“"Think of SuperSplat as the photoshop of gaussian splats?" — slimbuck (SuperSplat developer), Hacker News item #42060856 (https://news.ycombinator.com/item?id=42060856)”
You know that feeling when you capture a Gaussian Splat scan — a room, an artifact, a product — and the raw PLY file is full of floating artifacts, off-axis Gaussians, and background debris that make the result look unusable? Cleanup used to mean re-capturing (time-consuming), writing custom Python scripts (slow), or installing SplatForge in Blender (steep setup curve). Every existing GS editor required a local GPU, a desktop OS, or a paid license — which blocked the handoff-to-client workflow entirely.
You drag a .ply Gaussian Splat file into superspl.at/editor, and the PlayCanvas WebGPU engine renders every Gaussian — each a tiny, oriented, colored ellipsoid — as an interactive scene in your browser.
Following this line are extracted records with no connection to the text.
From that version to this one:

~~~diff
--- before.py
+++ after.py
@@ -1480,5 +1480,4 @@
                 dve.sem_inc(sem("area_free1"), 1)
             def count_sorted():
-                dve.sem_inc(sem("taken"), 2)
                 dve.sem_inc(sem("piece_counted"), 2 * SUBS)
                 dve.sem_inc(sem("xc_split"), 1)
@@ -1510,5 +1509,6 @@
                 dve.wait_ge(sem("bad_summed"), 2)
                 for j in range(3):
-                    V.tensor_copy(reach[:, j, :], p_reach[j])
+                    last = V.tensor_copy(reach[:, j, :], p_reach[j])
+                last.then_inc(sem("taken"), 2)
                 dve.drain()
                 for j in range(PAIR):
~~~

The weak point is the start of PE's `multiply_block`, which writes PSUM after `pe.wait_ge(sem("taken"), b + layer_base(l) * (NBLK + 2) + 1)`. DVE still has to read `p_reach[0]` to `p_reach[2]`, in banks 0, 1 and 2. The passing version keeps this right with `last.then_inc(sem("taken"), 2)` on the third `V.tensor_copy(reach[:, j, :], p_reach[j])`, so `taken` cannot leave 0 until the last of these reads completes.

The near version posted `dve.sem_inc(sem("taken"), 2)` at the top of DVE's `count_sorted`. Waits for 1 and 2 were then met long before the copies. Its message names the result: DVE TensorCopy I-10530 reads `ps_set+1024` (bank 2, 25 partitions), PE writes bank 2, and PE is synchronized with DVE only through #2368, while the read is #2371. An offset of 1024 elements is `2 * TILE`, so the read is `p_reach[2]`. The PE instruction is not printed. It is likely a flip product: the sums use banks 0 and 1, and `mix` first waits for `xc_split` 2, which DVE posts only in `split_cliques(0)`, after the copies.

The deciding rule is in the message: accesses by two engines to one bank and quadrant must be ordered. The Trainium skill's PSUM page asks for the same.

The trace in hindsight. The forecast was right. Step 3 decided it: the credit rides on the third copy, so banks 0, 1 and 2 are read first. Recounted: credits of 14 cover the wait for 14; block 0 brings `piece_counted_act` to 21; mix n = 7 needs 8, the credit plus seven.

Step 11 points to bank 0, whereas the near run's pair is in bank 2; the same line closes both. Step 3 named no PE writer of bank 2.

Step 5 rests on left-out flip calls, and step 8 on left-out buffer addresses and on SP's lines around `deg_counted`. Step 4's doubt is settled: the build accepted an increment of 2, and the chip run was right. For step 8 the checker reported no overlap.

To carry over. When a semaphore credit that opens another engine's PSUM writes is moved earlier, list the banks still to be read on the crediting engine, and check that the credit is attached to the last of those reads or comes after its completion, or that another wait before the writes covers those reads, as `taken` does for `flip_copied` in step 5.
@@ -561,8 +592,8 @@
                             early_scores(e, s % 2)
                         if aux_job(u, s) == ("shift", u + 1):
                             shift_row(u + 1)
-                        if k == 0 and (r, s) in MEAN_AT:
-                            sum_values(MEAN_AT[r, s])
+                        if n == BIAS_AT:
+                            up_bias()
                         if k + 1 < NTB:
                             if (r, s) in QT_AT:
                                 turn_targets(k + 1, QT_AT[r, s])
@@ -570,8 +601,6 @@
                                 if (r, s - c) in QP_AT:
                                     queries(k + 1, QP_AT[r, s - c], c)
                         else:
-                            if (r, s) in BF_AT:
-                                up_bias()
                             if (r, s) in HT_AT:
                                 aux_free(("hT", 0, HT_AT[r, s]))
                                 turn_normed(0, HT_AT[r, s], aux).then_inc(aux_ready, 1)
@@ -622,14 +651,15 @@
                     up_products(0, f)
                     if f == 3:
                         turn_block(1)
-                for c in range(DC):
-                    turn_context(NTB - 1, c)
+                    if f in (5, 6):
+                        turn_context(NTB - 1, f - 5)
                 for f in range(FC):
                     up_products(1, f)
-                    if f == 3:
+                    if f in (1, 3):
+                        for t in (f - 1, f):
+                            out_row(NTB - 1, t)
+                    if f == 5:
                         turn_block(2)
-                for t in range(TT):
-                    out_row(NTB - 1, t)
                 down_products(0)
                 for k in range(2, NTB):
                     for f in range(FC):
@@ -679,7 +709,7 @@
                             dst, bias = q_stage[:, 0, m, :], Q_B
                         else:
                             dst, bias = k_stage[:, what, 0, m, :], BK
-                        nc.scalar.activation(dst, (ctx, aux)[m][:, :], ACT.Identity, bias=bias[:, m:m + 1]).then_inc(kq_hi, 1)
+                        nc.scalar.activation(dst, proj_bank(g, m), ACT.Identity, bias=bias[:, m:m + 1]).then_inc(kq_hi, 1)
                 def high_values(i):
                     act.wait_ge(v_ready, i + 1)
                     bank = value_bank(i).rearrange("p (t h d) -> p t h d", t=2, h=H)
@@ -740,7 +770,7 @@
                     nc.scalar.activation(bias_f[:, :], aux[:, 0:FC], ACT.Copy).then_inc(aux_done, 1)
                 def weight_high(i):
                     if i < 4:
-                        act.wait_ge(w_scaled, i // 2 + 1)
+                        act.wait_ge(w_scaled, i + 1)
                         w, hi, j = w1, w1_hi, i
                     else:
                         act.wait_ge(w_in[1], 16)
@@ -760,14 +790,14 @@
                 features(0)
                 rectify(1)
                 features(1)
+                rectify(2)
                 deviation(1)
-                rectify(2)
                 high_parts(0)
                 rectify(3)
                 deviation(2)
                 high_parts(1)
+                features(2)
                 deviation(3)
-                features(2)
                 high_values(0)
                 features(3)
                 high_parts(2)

You draw a selection box around noisy regions and delete them, adjust colors, and set camera keyframes on a timeline for animated fly-throughs. Clicking Publish packages your edits into a .ssproj file (a ZIP of JSON metadata plus PLY data), uploads it, and returns a shareable superspl.at URL viewable by anyone in a browser. For large scenes, the SOGS (Streamable Occupancy Grid Splats) format streams chunks progressively so 10M+ Gaussian scenes appear incrementally rather than blocking on a full download.
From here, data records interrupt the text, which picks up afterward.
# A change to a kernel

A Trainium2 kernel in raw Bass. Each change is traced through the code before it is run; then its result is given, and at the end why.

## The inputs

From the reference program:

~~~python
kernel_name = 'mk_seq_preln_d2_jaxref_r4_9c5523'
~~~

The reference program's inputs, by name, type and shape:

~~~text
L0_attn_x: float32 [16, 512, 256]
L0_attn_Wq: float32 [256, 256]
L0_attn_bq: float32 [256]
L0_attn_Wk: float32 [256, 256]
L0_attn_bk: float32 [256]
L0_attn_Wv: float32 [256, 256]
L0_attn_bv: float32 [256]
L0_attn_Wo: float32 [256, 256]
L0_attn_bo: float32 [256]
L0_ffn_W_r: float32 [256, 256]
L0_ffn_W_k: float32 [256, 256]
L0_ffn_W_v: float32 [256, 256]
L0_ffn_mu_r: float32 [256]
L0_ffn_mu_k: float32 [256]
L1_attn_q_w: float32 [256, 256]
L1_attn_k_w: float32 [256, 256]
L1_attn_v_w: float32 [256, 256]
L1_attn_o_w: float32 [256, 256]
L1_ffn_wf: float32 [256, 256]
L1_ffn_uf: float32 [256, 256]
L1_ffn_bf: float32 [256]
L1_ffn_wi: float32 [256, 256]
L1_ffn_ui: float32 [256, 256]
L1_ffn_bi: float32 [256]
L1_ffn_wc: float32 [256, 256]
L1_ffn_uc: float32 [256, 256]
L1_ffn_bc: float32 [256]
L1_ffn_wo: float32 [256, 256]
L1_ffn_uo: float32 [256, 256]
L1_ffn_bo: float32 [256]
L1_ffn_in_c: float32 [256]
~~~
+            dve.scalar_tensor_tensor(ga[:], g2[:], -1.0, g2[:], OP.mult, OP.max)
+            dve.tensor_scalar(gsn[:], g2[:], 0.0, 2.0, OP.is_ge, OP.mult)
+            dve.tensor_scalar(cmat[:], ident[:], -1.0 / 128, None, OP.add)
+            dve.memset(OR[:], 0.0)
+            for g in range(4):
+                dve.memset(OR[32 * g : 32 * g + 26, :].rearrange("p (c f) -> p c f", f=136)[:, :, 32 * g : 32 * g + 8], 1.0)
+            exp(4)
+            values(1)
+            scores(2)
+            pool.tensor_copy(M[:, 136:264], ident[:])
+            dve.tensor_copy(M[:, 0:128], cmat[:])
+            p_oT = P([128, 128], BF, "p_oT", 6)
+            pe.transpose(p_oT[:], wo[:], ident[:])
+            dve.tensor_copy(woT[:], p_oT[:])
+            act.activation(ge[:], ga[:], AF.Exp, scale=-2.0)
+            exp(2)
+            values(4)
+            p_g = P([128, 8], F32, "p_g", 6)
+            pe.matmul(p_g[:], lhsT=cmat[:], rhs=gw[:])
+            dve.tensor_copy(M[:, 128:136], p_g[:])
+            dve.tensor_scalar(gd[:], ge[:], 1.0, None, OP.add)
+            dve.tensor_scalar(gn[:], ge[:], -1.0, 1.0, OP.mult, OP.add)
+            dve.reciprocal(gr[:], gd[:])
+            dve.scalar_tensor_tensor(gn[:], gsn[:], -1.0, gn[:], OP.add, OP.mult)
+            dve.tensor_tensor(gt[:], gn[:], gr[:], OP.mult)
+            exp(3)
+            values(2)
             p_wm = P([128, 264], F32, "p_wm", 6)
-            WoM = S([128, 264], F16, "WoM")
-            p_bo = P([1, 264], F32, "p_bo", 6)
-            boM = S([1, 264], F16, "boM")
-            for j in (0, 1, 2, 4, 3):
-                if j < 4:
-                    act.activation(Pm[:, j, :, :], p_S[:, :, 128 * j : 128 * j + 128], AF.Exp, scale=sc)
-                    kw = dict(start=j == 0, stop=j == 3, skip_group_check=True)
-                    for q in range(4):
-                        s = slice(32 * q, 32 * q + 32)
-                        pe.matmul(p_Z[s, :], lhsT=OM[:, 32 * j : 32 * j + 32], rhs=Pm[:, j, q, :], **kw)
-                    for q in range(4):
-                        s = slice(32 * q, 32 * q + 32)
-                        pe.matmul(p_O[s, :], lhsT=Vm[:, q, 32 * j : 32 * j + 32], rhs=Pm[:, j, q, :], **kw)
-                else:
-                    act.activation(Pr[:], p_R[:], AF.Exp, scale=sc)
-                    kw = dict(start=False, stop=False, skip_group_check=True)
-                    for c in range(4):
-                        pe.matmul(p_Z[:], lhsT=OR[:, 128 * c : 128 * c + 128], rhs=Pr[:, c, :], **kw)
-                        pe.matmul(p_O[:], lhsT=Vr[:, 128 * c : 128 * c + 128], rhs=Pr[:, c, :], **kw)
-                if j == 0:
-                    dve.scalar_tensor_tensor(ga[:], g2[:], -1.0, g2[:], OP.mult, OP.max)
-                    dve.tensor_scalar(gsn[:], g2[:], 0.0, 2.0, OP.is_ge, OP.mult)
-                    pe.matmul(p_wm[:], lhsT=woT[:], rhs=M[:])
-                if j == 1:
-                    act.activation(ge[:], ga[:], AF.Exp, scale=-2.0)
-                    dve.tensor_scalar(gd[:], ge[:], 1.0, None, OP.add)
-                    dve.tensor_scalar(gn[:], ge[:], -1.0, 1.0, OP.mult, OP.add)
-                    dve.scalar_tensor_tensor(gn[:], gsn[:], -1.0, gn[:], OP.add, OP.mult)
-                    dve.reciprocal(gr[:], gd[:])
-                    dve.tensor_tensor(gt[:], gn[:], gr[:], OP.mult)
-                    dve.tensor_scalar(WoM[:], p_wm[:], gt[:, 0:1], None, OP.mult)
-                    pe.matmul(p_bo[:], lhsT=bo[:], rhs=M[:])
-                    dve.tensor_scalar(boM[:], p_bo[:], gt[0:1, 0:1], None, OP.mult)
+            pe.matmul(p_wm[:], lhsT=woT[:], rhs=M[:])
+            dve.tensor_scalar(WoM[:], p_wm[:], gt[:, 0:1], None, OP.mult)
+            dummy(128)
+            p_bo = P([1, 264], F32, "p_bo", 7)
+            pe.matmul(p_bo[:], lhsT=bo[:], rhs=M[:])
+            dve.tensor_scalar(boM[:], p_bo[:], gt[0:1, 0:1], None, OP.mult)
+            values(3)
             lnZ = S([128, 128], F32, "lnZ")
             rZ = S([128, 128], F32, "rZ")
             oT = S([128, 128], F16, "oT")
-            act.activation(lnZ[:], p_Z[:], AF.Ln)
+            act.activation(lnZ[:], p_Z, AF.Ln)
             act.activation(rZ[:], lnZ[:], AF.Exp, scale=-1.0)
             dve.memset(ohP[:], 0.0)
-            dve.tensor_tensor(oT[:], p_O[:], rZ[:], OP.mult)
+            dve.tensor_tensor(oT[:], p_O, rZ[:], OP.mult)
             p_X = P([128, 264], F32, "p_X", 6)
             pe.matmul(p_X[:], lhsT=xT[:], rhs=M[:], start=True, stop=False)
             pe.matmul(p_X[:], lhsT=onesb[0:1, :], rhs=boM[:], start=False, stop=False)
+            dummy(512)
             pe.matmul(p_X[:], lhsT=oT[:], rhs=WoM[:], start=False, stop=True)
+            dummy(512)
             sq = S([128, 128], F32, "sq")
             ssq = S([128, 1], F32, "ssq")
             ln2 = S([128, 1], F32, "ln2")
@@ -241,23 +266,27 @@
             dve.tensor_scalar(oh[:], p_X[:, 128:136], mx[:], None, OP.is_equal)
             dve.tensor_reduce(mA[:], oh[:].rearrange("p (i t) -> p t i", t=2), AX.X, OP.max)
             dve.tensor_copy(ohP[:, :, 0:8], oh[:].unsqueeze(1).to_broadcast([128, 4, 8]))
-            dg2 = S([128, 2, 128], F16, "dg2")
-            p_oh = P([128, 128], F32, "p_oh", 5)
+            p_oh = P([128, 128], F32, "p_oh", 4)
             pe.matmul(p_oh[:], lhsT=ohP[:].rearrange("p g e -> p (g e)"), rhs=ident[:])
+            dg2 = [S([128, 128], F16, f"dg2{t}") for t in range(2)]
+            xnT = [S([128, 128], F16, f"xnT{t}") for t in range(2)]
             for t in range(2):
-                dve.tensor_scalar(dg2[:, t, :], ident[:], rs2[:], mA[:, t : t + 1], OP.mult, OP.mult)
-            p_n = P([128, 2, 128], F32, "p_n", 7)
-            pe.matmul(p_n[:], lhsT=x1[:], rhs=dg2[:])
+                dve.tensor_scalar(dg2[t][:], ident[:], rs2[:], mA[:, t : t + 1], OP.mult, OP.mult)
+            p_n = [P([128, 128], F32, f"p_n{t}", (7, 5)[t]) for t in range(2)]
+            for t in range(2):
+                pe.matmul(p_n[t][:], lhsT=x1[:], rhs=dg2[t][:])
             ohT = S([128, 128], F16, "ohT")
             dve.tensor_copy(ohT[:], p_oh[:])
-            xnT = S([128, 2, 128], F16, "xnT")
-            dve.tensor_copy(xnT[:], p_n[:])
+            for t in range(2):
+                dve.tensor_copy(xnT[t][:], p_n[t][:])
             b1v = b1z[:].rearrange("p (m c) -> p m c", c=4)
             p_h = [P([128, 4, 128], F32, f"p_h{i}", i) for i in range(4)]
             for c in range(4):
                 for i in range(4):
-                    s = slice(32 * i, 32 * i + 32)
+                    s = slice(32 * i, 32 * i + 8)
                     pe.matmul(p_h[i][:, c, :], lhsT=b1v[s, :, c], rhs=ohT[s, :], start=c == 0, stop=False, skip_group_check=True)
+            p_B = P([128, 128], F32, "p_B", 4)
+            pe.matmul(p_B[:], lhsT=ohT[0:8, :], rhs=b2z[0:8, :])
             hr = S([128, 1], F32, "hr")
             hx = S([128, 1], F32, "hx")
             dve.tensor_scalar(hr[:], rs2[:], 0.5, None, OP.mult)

If you work with Gaussian Splat captures — photogrammetry artists, real estate visualization teams, cultural heritage digitizers, or 3D content creators using Luma AI or Polycam — SuperSplat is your cleaning and delivery step before handing scenes to clients or embedding them in web pages. If you build frontends and want an MIT-licensed WebGL/WebGPU GS renderer to fork, the TypeScript codebase is the most active open-source option in the space. Not the right fit if you need to reconstruct splats from raw photos, composite GS with polygon meshes in a DCC tool like Blender, or run a multi-user ...
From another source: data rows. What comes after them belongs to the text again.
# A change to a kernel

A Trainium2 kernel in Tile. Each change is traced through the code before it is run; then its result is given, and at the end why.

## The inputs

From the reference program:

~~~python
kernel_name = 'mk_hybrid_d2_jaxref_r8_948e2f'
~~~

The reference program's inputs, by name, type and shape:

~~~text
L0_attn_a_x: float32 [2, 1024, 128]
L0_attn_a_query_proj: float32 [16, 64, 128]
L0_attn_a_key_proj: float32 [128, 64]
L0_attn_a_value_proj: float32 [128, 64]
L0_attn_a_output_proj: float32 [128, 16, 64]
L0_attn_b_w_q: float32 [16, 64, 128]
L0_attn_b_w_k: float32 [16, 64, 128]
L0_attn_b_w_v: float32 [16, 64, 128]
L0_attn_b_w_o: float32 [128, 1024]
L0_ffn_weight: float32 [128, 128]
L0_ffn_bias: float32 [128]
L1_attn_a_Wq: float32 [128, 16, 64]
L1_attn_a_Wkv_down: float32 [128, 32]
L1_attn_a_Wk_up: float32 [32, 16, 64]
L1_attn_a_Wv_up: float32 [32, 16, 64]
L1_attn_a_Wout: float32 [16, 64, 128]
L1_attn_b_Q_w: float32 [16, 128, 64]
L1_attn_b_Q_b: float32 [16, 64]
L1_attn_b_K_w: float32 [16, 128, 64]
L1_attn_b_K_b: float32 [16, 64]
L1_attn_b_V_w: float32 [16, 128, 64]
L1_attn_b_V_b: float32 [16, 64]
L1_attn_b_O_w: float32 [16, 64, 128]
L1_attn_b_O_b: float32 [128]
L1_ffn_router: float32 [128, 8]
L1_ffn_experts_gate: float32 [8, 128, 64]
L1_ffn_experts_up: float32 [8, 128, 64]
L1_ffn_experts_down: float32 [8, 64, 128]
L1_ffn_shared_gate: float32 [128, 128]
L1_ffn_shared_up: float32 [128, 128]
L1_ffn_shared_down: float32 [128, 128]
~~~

Worth your time: the 2–3 week release cadence, company backing from PlayCanvas, and 7,050 stars show this is not abandonware. The zero-install browser path means you can evaluate it in 5 minutes at superspl.at/editor. Caveat: an open WebGL/WebGPU crash bug on the SOGS format (issue #864) and the Separate command failure on large selections (issue #868) mean you should test your specific scene sizes before relying on it in a production pipeline.